According to the company, STAAR’s EVOs are implanted in the posterior chamber of the eye directly behind the iris and in front of the natural lens. Earlier versions of the Visian ICL lens in the US required pre-operative peripheral iridotomy which is now eliminated with the EVO, maximizing patient comfort and saving time for the surgeon and patient. EVO offers a lens-based alternative for the correction/reduction of refractive error in people who currently use glasses and/or contact lenses for distance vision correction. A multicenter prospective clinical study in the United States has confirmed the safety of the EVO range of myopic lenses.

There are now more than 100 clinical papers available on the safety and effectiveness of the Visian ICL lens family worldwide, according to the company.

Scott D. Barnes, MD, chief medical officer of STAAR Surgical, said in a statement that EVOs are an option for eyeglasses, contact lenses or laser vision correction.

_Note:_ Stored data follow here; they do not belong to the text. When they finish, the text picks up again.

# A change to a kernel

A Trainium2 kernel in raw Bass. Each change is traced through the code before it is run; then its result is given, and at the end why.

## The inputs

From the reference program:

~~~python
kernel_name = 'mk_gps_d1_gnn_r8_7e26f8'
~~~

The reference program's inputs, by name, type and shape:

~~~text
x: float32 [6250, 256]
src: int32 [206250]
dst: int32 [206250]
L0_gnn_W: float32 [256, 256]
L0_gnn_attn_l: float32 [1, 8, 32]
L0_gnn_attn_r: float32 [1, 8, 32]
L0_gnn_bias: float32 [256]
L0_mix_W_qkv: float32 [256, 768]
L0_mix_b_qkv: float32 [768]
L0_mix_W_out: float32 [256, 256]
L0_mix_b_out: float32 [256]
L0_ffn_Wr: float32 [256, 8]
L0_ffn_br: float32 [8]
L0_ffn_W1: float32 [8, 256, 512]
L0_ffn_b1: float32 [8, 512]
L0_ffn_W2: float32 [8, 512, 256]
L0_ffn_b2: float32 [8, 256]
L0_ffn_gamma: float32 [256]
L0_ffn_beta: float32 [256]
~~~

“Today’s announcement is particularly significant as the prevalence of myopia is rapidly increasing and COVID precautions have presented additional challenges for people wearing glasses and/or contact lenses,” he said. declared. “EVO adds an important tool for the eye surgeon looking to improve a patient’s quality of life. Different from LASIK, the EVO lens is added to the patient’s eye through a relatively quick surgical procedure where there is no corneal tissue removal. Additionally, the EVO lens can be removed by a physician if ever desired. The results of our recent clinical trial in the United States are consistent with over one million EVO lenses that have already been implanted worldwide.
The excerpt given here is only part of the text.